**Goal of the exercise:** In the entries that follow, the lines from the one with "- The wait of" through the one with "## Looking back" are the ones to write out, exactly and with both ends included. Nothing else should appear.

·····

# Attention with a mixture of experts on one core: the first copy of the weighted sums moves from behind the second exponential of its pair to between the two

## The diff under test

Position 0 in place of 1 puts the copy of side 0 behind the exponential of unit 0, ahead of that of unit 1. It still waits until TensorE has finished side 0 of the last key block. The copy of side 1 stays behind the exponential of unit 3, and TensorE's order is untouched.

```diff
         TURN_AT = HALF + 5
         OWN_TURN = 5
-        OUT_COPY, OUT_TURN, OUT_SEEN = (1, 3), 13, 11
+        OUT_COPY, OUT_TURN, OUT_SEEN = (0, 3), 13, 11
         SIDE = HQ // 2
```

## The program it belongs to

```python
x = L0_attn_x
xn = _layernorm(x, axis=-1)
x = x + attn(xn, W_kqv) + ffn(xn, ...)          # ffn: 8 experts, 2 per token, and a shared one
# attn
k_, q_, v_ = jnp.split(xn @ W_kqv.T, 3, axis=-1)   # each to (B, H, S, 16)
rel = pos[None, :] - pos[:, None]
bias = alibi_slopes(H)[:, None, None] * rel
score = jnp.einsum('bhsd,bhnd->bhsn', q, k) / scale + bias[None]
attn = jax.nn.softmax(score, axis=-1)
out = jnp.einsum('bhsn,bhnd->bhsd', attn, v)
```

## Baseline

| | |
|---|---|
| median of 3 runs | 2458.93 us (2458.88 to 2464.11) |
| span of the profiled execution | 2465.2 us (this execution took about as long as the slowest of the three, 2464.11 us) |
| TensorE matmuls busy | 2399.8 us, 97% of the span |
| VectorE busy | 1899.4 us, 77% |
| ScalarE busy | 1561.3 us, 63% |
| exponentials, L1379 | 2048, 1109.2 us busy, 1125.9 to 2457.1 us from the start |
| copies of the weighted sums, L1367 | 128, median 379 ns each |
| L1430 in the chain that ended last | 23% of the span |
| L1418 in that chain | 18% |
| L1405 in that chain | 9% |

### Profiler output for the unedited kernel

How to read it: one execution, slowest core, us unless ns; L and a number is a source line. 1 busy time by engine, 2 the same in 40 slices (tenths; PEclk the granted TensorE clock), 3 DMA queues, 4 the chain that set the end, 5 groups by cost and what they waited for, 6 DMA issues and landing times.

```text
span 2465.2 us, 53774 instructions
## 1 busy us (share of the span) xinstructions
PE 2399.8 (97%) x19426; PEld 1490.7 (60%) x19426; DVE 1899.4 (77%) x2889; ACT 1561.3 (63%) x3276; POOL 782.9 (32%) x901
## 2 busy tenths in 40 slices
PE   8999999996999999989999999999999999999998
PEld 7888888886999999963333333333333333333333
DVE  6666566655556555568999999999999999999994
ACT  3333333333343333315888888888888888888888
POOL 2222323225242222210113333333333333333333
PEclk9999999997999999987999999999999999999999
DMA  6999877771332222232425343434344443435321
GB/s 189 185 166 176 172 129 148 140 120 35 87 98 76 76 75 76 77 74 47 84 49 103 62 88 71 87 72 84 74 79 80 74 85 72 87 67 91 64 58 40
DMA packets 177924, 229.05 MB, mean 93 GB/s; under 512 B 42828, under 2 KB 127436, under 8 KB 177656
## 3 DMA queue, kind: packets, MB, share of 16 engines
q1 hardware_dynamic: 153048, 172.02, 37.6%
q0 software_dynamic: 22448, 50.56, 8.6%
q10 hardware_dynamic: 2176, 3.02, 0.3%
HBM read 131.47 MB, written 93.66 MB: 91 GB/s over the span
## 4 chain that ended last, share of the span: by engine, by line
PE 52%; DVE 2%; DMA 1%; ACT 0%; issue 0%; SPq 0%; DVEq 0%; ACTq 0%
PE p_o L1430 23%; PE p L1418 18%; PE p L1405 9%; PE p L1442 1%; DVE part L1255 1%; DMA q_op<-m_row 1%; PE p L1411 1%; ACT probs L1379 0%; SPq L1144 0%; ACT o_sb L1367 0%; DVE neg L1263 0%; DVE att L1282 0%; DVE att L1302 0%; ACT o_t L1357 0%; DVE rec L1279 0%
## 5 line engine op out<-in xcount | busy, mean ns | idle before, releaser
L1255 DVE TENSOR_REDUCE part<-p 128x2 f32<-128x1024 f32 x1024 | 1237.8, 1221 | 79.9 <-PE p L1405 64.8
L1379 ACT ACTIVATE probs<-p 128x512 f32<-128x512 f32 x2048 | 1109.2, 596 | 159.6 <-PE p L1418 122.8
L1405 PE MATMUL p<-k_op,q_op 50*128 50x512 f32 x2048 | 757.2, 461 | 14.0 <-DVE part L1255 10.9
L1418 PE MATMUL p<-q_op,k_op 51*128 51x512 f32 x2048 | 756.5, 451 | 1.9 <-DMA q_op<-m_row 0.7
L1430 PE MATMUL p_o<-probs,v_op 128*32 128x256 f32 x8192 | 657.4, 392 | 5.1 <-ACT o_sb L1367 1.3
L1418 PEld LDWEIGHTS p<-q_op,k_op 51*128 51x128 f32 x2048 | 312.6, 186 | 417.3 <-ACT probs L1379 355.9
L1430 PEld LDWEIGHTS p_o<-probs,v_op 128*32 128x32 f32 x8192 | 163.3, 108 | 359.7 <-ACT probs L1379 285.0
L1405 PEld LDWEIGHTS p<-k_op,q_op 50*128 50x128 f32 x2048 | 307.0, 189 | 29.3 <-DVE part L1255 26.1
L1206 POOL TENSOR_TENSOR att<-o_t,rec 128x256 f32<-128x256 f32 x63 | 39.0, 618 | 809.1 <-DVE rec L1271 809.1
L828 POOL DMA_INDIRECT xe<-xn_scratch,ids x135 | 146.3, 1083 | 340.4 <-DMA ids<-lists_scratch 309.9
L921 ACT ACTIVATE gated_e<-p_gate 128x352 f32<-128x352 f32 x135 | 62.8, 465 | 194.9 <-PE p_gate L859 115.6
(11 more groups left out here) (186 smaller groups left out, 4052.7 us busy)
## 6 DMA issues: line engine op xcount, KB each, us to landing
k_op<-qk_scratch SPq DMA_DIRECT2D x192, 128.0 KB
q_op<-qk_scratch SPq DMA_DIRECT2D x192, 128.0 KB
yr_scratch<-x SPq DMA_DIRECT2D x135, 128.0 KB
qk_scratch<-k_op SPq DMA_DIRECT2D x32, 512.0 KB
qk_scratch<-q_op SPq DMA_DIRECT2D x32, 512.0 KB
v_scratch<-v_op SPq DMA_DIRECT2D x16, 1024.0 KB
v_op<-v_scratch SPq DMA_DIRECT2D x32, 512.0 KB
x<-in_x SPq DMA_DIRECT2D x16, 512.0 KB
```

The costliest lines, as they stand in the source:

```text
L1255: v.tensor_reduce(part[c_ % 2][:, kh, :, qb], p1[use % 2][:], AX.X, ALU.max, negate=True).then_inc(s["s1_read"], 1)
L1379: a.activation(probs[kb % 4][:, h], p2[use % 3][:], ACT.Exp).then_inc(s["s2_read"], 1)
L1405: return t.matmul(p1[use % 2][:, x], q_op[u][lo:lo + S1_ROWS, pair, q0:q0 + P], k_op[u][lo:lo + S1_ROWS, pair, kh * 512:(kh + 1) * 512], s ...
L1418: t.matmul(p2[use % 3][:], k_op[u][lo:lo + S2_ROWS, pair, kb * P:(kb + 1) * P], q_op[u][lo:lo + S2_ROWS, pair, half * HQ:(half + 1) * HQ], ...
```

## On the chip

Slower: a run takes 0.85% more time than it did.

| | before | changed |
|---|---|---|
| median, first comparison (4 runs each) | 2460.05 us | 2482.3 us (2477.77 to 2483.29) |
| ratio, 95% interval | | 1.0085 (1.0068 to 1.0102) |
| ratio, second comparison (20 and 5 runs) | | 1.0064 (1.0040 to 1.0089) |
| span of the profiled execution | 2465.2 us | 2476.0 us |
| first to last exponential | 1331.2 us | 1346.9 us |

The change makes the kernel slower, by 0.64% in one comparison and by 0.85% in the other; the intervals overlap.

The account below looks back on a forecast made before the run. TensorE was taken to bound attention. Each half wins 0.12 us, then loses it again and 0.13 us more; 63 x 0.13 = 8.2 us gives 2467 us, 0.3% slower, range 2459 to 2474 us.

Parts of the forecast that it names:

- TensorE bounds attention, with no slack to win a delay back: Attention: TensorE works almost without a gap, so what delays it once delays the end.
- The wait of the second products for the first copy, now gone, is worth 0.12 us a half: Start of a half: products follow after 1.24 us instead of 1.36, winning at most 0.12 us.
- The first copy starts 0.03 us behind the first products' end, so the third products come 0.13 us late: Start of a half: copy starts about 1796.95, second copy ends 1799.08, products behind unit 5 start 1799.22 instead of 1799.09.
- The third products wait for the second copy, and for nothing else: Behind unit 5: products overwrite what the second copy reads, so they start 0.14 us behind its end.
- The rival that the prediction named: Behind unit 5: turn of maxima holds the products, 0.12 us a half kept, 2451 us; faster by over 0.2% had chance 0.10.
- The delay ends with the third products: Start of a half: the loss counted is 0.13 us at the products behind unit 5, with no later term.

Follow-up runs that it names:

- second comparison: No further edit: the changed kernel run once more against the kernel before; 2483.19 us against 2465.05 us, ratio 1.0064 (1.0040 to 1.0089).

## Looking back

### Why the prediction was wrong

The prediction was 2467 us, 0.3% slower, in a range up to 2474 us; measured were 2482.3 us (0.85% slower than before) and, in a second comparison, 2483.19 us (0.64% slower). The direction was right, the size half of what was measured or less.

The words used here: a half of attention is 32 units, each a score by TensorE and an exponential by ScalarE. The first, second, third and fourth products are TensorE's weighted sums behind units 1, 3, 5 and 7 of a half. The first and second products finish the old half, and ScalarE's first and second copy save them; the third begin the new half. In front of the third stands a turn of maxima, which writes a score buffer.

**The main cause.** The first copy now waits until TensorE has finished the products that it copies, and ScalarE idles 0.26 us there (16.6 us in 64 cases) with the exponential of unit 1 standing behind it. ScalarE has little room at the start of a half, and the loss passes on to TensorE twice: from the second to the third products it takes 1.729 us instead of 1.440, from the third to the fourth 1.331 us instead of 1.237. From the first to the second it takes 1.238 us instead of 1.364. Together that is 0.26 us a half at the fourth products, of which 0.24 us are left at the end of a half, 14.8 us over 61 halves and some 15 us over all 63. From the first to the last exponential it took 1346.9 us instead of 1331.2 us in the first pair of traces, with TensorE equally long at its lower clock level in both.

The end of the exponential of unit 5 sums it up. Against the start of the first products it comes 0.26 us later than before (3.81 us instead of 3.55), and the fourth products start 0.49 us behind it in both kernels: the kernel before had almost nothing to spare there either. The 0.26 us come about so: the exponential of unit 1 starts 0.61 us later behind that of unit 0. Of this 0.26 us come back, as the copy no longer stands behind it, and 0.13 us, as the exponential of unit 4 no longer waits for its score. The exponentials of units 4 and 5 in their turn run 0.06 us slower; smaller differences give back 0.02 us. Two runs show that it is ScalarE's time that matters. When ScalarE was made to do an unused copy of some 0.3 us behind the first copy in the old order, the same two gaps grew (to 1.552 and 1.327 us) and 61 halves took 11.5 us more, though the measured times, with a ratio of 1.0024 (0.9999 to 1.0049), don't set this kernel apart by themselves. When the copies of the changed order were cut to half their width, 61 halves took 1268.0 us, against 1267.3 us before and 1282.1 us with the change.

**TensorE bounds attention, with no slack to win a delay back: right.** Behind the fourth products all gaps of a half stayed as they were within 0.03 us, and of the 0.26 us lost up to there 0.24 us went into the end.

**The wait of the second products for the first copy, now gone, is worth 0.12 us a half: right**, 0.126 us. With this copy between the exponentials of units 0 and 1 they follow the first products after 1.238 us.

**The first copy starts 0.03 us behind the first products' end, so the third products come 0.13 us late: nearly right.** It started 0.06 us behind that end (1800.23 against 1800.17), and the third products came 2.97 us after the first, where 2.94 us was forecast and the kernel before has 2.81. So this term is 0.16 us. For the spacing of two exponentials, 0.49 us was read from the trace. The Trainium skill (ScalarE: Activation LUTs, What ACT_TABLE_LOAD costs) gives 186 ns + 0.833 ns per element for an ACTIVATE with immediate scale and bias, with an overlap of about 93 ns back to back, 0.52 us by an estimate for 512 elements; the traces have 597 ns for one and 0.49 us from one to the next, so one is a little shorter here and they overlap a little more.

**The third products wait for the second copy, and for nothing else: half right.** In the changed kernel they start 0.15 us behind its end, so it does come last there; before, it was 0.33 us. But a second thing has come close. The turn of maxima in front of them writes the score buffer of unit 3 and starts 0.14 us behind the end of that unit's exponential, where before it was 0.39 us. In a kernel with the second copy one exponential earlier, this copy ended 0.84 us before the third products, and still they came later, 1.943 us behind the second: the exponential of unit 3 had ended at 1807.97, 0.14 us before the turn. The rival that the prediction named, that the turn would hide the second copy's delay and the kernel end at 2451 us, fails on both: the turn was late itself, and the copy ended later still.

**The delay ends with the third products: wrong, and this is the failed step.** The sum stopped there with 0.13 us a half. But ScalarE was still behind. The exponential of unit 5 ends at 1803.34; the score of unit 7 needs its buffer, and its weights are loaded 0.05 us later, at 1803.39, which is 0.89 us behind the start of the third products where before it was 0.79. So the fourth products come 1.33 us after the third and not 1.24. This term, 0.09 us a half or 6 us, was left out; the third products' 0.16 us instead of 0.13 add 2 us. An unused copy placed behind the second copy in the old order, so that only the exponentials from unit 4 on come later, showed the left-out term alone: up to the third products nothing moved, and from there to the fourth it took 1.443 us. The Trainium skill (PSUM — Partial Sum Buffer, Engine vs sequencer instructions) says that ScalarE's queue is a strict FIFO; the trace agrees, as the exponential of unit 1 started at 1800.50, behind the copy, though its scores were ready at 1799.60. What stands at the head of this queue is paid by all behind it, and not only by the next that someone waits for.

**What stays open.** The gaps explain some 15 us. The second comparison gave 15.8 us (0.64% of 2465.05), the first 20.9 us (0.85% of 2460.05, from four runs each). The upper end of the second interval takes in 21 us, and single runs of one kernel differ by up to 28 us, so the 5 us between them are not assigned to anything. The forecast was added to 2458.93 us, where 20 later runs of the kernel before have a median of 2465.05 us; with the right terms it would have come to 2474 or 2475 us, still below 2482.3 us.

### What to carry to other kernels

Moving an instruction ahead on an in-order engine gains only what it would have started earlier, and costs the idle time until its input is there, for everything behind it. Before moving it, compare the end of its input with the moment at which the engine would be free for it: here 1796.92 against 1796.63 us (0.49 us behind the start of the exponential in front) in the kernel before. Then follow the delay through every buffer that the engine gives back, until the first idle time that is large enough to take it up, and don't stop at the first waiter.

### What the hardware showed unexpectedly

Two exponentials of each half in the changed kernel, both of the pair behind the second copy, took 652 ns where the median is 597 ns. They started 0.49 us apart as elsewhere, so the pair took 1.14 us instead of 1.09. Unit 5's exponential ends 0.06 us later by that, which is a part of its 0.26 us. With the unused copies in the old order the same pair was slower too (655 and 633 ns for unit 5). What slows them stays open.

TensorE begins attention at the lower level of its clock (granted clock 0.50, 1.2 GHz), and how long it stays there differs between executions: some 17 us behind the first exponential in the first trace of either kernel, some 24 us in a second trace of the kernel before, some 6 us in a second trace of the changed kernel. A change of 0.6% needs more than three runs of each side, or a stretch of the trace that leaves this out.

·····

**Task result:**
- The wait of the second products for the first copy, now gone, is worth 0.12 us a half: Start of a half: products follow after 1.24 us instead of 1.36, winning at most 0.12 us.
- The first copy starts 0.03 us behind the first products' end, so the third products come 0.13 us late: Start of a half: copy starts about 1796.95, second copy ends 1799.08, products behind unit 5 start 1799.22 instead of 1799.09.
- The third products wait for the second copy, and for nothing else: Behind unit 5: products overwrite what the second copy reads, so they start 0.14 us behind its end.
- The rival that the prediction named: Behind unit 5: turn of maxima holds the products, 0.12 us a half kept, 2451 us; faster by over 0.2% had chance 0.10.
- The delay ends with the third products: Start of a half: the loss counted is 0.13 us at the products behind unit 5, with no later term.

Follow-up runs that it names:

- second comparison: No further edit: the changed kernel run once more against the kernel before; 2483.19 us against 2465.05 us, ratio 1.0064 (1.0040 to 1.0089).

## Looking back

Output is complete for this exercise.